§ **Task to complete**
For the entries below, the result should be an exact transcription of the lines from the one with "is needed first." up to and including the one with "of the hardware.**", and only those.

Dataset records
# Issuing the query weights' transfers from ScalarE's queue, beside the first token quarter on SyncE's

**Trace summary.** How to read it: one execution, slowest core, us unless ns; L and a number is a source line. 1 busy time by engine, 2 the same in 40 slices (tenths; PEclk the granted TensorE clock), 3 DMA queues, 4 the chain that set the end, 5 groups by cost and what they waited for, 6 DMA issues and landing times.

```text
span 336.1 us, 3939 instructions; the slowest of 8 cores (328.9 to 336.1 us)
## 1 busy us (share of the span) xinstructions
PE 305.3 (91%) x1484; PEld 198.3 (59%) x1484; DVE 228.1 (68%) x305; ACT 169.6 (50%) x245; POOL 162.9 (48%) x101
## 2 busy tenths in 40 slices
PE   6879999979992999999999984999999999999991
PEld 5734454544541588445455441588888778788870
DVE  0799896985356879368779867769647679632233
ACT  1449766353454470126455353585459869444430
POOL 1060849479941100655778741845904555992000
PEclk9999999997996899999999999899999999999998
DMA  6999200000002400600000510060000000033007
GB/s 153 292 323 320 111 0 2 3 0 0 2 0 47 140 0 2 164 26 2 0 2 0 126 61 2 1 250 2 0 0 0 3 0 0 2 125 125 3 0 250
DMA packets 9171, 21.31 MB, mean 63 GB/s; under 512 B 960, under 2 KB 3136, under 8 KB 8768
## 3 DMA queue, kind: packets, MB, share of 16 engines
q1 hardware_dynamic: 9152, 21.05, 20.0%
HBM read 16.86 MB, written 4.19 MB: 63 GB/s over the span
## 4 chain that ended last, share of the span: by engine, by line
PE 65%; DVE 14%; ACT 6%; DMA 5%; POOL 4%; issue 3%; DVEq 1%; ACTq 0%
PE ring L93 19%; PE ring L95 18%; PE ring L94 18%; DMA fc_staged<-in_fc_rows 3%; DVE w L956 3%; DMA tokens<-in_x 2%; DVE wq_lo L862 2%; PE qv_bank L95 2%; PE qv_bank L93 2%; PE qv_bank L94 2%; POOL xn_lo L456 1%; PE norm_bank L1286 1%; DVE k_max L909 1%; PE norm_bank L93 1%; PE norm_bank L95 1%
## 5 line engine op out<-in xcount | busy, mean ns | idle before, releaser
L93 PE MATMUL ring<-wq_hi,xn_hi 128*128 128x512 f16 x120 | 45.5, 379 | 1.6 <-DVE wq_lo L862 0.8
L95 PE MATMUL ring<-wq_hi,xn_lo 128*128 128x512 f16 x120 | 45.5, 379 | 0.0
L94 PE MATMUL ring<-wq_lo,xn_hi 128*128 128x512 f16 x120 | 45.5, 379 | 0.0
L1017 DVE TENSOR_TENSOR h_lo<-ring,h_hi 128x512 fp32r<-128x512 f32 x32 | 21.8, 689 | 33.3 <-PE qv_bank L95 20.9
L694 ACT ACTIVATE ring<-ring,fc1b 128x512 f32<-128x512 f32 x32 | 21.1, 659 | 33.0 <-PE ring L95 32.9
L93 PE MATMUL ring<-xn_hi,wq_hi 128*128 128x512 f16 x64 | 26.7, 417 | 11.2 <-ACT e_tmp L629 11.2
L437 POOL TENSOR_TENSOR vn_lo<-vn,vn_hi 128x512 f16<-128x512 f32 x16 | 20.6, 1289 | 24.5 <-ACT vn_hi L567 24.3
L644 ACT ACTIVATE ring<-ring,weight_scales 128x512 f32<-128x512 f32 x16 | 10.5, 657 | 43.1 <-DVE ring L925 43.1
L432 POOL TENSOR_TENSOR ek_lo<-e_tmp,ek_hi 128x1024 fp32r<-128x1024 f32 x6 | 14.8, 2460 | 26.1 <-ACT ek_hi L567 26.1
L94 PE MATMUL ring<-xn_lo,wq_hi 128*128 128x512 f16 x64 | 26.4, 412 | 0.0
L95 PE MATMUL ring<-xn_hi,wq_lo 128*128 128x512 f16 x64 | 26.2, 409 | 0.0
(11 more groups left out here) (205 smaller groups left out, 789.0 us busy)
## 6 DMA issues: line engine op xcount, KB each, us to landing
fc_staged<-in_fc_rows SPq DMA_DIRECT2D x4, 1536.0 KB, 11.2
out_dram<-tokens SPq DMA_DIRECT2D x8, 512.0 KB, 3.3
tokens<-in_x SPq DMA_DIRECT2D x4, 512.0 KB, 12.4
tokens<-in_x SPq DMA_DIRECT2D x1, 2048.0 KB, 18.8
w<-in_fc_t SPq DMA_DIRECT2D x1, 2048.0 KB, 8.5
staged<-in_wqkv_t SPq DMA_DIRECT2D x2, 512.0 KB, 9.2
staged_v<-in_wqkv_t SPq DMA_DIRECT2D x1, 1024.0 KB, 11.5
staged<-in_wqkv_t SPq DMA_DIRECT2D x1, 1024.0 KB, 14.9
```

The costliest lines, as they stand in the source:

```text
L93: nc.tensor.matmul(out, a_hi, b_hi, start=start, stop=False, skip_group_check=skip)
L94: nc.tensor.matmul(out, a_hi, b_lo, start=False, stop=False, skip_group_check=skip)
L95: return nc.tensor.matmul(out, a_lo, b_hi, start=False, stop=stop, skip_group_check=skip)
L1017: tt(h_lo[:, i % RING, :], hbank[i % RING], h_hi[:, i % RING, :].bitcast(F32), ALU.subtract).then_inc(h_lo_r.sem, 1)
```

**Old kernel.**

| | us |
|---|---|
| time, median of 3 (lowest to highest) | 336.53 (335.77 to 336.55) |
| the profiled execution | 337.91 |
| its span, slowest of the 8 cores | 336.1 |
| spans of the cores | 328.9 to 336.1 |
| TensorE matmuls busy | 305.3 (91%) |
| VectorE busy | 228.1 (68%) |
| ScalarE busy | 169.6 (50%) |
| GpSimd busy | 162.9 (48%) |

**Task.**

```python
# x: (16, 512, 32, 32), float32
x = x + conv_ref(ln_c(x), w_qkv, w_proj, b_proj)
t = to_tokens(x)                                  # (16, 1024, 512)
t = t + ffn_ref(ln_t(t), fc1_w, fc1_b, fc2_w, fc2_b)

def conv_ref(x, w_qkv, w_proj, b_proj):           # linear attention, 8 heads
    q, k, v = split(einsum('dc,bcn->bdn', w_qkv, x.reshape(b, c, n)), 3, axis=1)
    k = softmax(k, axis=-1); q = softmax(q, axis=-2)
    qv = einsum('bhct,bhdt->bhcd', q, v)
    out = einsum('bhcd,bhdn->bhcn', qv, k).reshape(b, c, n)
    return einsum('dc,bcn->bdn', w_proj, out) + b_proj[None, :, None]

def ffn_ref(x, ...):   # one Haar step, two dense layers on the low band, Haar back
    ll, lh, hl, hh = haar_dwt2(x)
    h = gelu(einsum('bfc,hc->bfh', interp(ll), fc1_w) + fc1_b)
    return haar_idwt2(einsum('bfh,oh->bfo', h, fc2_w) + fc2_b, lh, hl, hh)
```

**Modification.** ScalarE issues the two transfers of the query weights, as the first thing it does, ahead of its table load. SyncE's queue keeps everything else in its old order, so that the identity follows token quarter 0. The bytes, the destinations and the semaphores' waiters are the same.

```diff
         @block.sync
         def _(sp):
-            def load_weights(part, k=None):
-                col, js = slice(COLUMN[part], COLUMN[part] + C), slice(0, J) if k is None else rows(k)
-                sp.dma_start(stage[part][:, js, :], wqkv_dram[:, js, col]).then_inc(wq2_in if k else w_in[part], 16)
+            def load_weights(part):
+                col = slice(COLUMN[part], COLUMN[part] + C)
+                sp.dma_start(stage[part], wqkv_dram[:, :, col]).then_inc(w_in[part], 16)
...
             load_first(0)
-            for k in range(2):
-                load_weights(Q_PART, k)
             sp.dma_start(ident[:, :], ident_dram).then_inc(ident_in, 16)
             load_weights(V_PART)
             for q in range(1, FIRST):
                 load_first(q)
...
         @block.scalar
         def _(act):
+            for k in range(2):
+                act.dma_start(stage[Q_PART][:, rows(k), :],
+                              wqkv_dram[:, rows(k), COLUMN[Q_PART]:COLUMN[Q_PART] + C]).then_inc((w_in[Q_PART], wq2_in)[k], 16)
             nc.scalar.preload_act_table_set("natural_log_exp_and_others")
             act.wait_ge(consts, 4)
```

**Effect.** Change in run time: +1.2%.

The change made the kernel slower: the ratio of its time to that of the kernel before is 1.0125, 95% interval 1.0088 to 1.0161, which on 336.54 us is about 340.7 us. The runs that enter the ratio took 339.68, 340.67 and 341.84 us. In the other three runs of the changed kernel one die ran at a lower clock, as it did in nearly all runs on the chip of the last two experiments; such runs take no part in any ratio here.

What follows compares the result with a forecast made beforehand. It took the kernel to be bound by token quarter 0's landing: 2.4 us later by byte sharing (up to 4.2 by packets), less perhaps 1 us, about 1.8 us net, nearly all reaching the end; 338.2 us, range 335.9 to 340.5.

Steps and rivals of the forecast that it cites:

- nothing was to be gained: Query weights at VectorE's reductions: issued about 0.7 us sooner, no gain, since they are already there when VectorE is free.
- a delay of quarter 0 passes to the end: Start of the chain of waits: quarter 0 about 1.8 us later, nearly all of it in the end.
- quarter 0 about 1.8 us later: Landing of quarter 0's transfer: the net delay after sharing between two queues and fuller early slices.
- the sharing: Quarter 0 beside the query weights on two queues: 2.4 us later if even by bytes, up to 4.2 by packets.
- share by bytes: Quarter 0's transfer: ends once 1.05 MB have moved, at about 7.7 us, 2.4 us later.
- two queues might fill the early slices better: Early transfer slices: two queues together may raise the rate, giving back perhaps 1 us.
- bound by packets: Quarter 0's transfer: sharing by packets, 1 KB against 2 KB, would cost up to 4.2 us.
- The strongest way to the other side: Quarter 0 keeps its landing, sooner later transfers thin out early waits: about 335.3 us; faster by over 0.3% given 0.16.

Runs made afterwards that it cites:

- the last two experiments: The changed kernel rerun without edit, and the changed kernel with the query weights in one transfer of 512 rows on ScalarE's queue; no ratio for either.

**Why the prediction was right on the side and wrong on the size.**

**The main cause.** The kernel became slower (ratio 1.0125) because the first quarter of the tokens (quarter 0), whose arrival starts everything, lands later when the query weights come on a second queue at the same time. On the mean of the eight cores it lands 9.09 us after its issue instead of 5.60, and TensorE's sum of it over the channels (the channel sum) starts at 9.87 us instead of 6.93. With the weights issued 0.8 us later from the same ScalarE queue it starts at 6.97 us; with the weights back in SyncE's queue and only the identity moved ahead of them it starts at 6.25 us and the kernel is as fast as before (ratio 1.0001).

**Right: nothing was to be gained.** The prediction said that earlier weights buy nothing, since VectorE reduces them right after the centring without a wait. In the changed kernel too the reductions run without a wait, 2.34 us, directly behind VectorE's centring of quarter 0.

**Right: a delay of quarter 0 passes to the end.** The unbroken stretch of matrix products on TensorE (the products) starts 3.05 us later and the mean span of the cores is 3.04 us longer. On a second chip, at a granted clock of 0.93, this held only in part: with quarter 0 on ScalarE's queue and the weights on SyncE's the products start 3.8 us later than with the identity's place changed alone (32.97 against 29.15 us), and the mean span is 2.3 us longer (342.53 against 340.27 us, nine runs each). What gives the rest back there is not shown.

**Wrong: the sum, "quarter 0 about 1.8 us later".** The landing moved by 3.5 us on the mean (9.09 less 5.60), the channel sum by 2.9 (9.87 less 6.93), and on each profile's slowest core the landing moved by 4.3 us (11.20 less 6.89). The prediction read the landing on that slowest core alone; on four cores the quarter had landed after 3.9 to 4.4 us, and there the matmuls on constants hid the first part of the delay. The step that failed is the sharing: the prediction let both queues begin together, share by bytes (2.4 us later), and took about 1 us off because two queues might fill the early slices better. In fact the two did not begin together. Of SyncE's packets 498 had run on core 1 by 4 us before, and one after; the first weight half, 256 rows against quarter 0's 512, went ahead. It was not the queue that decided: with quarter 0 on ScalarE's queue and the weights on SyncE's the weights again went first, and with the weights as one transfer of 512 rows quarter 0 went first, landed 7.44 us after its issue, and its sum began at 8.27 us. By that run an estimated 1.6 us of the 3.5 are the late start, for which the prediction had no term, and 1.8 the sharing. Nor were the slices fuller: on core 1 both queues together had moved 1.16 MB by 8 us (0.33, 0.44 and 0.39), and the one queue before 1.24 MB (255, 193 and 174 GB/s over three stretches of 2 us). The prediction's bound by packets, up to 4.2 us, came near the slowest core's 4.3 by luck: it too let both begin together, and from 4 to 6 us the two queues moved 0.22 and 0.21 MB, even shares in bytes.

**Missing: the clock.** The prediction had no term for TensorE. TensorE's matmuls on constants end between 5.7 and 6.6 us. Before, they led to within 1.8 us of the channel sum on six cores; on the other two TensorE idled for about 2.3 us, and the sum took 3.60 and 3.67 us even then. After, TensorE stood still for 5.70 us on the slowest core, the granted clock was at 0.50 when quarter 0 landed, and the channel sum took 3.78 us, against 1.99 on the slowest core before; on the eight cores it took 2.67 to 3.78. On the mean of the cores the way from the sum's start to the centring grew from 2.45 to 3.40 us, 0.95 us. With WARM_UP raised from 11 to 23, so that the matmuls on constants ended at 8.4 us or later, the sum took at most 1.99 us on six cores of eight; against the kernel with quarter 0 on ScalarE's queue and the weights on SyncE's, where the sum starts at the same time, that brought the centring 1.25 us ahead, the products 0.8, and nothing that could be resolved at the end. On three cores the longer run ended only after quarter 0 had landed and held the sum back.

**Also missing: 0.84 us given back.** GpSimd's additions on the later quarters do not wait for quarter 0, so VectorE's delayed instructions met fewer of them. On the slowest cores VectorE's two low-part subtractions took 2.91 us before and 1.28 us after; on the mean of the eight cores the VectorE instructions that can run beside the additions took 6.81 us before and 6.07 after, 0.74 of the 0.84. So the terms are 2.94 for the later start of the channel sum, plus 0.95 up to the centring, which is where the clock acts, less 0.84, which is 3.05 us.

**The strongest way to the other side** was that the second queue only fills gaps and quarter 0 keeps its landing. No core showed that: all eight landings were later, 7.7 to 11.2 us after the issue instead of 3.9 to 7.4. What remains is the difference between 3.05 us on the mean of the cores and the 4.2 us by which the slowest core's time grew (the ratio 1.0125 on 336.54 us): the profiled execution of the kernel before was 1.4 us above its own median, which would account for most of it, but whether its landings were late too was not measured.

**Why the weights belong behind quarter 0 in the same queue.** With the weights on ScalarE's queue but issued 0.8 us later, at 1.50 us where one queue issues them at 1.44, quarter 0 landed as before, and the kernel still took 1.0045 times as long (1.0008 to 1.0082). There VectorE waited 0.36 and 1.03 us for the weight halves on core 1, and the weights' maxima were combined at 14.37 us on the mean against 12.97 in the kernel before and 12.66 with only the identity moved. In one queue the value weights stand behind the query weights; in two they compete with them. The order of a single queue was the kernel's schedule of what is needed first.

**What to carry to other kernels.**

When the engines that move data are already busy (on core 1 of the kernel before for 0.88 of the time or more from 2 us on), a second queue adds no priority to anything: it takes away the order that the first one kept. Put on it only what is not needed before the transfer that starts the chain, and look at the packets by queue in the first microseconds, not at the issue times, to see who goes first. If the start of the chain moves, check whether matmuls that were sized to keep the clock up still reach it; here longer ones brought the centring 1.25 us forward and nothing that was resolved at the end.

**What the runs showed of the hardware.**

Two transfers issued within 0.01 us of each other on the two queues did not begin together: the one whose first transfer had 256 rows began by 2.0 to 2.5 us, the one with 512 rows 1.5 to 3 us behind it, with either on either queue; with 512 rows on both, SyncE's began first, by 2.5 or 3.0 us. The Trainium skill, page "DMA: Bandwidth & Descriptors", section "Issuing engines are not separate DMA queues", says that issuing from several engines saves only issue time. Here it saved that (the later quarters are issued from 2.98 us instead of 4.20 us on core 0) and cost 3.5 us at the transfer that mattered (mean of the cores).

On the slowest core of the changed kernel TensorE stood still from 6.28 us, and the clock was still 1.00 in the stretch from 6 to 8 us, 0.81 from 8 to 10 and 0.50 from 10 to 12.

§ **Task output**
**Why the weights belong behind quarter 0 in the same queue.** With the weights on ScalarE's queue but issued 0.8 us later, at 1.50 us where one queue issues them at 1.44, quarter 0 landed as before, and the kernel still took 1.0045 times as long (1.0008 to 1.0082). There VectorE waited 0.36 and 1.03 us for the weight halves on core 1, and the weights' maxima were combined at 14.37 us on the mean against 12.97 in the kernel before and 12.66 with only the identity moved. In one queue the value weights stand behind the query weights; in two they compete with them. The order of a single queue was the kernel's schedule of what is needed first.

**What to carry to other kernels.**

When the engines that move data are already busy (on core 1 of the kernel before for 0.88 of the time or more from 2 us on), a second queue adds no priority to anything: it takes away the order that the first one kept. Put on it only what is not needed before the transfer that starts the chain, and look at the packets by queue in the first microseconds, not at the issue times, to see who goes first. If the start of the chain moves, check whether matmuls that were sized to keep the clock up still reach it; here longer ones brought the centring 1.25 us forward and nothing that was resolved at the end.

**What the runs showed of the hardware.**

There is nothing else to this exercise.